By Idil Biret
Young pianist’s hair transformation sparks legendary music teacher’s outrage
Looking at a photograph of Nadia Boulanger, white headed in her 70s with a furrowed brow, angular frown lines descending on either side of her mouth. concerned and stern expression on her face, I recognize that look. Deep preoccupation.
At times, she would be deeply preoccupied with Tasha, the cat. but more often, she was deeply preoccupied with a student who could not seem to grasp what he or she should. I remember that expression when she was deeply preoccupied with me, as well. And I knew that expression would soon produce a statement, a severe statement.
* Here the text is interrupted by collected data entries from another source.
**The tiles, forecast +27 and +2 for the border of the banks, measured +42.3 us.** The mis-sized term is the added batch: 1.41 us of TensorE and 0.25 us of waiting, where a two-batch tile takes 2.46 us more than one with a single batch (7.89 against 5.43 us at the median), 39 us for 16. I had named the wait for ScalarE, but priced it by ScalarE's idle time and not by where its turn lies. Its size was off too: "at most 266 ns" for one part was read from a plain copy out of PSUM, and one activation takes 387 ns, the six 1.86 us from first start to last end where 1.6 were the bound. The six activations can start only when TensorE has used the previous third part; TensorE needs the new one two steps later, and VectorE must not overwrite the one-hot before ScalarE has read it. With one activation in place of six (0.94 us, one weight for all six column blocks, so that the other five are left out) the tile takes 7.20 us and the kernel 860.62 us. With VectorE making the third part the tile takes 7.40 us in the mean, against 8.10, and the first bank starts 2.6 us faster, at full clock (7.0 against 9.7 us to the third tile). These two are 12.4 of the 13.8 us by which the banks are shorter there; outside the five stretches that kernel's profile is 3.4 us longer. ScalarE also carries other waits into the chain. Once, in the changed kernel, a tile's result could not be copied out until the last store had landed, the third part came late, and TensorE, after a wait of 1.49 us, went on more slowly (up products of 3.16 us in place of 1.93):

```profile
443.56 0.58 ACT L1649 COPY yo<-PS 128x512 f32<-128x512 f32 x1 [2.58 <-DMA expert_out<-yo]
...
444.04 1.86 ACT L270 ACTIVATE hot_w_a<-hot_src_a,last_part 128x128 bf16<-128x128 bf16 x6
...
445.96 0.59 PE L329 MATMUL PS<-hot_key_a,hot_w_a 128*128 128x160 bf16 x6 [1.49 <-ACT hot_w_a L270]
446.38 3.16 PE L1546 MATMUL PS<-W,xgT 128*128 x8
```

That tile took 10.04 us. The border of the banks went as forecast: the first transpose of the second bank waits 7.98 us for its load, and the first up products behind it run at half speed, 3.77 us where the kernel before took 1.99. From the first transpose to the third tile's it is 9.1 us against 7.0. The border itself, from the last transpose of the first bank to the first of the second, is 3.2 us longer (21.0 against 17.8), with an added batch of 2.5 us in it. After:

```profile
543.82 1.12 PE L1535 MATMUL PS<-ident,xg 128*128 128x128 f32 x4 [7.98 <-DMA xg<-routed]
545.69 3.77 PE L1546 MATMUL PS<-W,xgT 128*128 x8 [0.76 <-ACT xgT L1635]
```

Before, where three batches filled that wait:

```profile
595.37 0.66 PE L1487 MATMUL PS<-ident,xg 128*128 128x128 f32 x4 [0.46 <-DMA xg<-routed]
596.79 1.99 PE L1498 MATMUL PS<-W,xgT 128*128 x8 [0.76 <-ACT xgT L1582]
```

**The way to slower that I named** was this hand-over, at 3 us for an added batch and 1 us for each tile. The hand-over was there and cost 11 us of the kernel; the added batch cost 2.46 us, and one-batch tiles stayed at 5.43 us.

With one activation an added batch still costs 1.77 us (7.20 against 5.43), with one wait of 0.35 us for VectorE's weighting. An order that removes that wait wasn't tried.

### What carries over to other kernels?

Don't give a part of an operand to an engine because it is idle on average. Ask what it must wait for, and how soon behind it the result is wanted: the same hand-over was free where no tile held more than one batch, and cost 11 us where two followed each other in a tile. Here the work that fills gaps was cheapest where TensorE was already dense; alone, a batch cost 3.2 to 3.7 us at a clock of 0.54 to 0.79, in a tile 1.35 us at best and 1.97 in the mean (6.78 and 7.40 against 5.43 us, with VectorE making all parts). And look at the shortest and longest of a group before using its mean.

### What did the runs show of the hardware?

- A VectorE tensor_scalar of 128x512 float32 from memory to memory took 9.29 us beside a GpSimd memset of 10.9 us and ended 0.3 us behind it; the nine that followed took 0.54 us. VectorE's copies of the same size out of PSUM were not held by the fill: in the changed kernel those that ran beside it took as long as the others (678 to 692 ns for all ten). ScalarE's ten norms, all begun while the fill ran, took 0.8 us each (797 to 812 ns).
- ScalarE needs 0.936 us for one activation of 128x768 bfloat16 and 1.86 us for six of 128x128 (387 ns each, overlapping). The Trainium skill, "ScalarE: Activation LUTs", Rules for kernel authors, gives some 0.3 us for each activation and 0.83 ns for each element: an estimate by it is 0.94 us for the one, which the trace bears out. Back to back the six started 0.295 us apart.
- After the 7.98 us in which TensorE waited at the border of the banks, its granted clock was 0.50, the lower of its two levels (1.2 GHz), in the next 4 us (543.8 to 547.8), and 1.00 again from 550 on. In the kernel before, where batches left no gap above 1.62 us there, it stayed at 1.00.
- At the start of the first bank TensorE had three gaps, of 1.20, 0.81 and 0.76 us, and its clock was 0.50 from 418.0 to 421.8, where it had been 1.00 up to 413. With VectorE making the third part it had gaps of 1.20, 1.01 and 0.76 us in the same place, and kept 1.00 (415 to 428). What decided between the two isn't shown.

When I was 17, Brigitte Bardot was becoming popular in France. She was a liberated woman. Her hair was wild, blonde, and free. I was 15, and Brigette Bardot represented everything I wanted my life to be, free of the stern supervision of my mother, free of the careful monitoring of my behavior by Nadia Boulanger. I wanted to break out of my prison and be free like Bardot.
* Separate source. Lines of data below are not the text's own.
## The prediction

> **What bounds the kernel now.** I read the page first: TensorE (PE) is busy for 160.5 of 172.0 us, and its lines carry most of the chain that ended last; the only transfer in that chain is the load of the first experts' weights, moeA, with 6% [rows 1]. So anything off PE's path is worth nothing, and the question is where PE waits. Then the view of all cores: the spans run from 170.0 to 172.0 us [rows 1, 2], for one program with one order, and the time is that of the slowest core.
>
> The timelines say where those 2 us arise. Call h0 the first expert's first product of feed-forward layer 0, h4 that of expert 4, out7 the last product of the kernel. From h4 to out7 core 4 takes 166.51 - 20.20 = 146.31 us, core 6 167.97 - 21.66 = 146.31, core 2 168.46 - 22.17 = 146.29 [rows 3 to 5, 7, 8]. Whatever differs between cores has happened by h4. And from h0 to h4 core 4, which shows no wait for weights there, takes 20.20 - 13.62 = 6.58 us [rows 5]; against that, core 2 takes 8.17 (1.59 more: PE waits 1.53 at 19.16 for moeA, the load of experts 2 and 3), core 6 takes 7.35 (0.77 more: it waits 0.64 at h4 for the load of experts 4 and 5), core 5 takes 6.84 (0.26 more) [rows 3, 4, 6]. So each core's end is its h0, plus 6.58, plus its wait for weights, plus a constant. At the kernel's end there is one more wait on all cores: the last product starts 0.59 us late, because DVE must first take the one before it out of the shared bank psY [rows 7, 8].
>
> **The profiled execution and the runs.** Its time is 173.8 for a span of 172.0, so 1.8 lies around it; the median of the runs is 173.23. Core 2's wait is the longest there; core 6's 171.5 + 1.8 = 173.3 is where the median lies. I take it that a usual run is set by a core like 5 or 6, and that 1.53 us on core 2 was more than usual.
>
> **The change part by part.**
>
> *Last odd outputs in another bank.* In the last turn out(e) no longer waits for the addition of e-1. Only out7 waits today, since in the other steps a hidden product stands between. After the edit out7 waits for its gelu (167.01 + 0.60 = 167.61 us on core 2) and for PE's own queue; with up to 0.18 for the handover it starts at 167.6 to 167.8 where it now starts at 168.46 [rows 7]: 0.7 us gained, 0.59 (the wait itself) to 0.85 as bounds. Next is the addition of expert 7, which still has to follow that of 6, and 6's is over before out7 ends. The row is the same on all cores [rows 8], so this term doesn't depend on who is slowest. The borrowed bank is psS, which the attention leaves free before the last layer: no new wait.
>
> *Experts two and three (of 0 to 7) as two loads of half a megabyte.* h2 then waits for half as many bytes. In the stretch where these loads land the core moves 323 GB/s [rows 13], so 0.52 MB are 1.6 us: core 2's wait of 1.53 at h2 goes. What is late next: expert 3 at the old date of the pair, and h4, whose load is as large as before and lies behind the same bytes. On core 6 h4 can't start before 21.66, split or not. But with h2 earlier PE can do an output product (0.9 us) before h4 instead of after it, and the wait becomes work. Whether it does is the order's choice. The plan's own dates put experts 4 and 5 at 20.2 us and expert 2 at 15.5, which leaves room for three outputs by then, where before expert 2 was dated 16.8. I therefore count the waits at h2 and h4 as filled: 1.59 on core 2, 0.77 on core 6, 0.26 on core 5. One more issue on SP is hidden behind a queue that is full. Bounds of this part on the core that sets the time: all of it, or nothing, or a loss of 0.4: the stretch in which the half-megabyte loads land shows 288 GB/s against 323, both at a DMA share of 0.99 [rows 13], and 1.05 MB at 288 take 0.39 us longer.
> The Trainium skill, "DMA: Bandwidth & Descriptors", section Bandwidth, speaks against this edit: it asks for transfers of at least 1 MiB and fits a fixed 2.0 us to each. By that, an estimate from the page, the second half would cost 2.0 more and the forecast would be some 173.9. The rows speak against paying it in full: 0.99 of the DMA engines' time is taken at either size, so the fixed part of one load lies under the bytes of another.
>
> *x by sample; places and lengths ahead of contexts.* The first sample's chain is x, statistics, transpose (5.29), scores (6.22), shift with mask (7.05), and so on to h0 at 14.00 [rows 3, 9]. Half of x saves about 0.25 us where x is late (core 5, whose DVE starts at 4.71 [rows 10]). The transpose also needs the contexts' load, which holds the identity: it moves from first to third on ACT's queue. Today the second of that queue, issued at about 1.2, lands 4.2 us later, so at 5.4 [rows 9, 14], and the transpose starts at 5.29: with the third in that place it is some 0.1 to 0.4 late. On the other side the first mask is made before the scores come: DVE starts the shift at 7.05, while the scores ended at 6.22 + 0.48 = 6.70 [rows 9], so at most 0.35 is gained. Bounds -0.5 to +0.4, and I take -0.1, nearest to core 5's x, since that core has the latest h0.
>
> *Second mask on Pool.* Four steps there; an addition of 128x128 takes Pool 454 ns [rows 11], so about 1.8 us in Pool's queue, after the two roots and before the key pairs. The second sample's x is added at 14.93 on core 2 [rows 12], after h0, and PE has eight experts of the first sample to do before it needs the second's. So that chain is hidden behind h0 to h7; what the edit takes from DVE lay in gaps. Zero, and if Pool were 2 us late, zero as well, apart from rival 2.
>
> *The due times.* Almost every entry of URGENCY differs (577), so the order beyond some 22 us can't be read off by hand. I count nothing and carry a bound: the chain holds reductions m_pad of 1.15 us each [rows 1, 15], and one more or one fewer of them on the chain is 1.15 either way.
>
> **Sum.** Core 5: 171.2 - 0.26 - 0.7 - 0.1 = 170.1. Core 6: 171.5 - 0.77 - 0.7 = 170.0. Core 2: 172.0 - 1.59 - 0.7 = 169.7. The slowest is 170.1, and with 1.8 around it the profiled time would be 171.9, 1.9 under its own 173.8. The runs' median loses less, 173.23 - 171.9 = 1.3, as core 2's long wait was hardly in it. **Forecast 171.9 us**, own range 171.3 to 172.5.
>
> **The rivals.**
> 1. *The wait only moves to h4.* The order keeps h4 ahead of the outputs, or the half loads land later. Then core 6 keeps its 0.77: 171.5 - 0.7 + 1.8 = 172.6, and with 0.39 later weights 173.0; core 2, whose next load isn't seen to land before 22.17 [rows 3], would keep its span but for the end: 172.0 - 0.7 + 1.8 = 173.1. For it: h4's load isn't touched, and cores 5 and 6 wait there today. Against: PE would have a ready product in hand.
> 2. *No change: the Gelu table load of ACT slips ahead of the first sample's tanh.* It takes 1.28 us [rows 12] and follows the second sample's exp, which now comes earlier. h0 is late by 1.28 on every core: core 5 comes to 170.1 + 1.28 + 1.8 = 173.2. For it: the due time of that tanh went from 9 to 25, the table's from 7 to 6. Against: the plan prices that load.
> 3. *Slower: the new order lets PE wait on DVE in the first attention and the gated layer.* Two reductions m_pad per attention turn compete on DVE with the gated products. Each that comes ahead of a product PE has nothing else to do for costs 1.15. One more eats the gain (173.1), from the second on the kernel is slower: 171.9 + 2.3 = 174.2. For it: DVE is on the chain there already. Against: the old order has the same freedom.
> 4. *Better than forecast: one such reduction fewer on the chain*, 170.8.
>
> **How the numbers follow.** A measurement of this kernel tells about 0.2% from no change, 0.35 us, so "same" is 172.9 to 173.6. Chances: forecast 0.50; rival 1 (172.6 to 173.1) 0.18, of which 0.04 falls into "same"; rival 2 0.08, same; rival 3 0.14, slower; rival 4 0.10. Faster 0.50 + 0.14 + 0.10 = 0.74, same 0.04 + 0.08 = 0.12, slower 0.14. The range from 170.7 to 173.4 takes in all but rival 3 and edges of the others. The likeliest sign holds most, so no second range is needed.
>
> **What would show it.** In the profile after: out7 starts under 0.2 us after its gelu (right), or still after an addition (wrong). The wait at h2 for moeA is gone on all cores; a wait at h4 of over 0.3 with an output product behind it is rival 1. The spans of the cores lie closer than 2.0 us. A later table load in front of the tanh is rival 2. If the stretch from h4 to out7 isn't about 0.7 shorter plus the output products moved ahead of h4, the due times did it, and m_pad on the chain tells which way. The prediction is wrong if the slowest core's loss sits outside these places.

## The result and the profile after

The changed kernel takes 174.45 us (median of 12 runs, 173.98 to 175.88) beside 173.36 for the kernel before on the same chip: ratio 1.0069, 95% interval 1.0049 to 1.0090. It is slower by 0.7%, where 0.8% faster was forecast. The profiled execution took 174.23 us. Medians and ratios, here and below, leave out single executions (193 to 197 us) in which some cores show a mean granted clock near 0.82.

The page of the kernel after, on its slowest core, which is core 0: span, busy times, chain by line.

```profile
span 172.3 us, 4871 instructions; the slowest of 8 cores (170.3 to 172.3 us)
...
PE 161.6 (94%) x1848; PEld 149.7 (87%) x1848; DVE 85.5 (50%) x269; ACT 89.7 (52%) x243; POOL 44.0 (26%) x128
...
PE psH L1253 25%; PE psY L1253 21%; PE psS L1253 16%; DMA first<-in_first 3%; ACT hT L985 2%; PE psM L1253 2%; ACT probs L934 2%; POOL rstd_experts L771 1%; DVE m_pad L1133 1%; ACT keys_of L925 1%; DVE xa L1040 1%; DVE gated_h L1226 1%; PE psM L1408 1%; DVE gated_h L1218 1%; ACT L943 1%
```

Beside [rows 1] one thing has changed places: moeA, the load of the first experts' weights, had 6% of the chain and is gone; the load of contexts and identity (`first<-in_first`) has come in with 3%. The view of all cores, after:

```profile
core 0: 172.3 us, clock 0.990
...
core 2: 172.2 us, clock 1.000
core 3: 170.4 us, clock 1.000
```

I thought carefully about what I could do to free myself. It occurred to me that my messy, dark brown hair expressed conformity, not freedom. So in the spirit of Bardot, I made an appointment at the hairdresser, near where I lived, not far from the military school, where the wives of colonels and generals transformed themselves into creatures more fashionable than nature had created.
No one knew. The day of my appointment, I stopped at the salon in transit from the Conservatory to my home. I knew it was impossible to totally transform my curly brown mop into Bridget Bardot sweeping blonde tresses, so I simply asked the hairdresser to transform my look into something more liberated.
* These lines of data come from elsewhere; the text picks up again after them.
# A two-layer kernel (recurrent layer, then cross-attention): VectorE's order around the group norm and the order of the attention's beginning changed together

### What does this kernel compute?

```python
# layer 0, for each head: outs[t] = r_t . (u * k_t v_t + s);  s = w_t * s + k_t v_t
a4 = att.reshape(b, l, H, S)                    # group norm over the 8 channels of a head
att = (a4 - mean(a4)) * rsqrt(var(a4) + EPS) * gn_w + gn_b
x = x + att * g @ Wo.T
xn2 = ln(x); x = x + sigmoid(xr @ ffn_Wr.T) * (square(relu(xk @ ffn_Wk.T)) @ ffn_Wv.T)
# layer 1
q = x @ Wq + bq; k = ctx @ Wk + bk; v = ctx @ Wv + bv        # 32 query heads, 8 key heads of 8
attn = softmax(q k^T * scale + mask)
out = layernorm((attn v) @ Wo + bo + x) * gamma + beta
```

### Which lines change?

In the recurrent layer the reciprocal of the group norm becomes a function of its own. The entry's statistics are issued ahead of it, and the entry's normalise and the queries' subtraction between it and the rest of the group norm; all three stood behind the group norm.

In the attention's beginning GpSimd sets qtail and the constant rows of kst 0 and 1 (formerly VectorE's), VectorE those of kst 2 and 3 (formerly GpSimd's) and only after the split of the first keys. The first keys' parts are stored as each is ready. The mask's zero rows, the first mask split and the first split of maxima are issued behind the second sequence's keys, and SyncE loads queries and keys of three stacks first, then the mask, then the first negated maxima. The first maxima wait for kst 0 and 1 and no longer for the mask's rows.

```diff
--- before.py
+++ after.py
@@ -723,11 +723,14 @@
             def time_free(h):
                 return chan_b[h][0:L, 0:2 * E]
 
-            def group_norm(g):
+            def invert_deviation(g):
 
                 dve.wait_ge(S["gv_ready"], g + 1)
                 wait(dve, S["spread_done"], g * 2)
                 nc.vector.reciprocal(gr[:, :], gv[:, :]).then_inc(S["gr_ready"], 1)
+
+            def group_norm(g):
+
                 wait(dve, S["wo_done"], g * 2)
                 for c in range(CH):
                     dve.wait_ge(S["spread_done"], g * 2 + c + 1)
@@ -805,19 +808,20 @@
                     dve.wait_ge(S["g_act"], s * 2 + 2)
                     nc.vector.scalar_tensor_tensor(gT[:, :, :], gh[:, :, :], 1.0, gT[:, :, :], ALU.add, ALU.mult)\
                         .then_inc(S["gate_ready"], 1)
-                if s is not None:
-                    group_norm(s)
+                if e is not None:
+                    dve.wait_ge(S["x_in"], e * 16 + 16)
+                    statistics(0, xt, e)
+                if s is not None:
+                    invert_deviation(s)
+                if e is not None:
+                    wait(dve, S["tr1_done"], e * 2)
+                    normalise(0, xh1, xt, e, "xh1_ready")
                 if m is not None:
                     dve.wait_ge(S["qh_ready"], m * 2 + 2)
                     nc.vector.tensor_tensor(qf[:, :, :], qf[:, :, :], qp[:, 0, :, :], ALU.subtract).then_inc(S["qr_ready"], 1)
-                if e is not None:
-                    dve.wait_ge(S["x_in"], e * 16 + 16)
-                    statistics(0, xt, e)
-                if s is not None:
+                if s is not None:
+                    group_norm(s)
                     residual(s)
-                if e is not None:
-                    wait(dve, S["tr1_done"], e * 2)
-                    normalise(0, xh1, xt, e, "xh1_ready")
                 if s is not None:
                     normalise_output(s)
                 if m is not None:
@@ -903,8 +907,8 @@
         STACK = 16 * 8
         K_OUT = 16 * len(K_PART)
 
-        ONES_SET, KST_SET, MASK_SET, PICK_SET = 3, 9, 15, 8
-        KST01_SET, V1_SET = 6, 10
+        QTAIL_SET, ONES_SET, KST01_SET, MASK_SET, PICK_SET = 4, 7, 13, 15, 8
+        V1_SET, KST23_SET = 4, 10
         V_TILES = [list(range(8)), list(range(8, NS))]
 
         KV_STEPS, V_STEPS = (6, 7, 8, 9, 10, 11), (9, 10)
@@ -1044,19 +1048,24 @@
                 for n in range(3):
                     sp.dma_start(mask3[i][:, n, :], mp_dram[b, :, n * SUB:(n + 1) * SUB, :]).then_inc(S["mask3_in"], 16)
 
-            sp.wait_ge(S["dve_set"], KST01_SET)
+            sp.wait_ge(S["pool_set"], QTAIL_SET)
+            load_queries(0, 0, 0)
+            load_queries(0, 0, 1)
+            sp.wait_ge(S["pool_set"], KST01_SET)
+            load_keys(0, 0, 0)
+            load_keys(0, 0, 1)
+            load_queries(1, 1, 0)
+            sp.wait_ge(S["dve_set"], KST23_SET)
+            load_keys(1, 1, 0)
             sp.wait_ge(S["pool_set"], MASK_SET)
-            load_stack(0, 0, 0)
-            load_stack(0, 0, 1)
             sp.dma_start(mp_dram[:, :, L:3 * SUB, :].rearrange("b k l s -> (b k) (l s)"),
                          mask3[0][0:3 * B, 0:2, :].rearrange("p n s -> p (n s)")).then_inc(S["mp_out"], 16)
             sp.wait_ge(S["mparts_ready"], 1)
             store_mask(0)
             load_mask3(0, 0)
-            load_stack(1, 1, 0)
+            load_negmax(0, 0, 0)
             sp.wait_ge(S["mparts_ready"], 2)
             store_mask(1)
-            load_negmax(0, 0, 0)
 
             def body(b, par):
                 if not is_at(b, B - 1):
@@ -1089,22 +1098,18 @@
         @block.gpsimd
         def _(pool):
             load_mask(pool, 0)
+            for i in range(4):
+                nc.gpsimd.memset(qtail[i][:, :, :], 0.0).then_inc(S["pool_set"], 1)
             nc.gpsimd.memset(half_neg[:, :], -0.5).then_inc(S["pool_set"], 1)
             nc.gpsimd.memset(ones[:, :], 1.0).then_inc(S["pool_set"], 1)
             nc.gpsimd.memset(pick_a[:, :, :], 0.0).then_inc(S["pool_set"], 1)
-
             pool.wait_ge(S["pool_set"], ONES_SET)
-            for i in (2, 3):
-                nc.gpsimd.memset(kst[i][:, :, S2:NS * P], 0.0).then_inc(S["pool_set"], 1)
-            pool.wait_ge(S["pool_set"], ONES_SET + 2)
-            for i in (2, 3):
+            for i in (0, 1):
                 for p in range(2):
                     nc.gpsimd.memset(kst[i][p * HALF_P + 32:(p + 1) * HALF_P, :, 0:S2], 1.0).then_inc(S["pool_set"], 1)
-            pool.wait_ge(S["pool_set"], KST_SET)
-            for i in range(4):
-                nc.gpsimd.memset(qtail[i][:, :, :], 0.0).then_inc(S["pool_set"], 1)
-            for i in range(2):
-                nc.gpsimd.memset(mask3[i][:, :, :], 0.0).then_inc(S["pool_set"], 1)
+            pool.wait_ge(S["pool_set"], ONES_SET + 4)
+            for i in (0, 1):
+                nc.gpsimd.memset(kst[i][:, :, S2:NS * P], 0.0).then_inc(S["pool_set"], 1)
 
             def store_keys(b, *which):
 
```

The result was what I had hoped for—shaped, styled, with streaks of red and streaks of blonde, I felt a completely different person looking in the mirror.
I had only a couple hours to enjoy my new look until reactions started. My mother was infuriated.
“I like the free look of Bridget Bardot!” I told her
“That woman she is nothing! She is no one you should model yourself after!’
“What have you done?” asked Boulanger. “This is an outrage! You are not that kind of a girl!”
Okay, then, what kind of girl am I? I thought. But I kept my silence. That’s the day I became “the scandal of Rue Ballu.”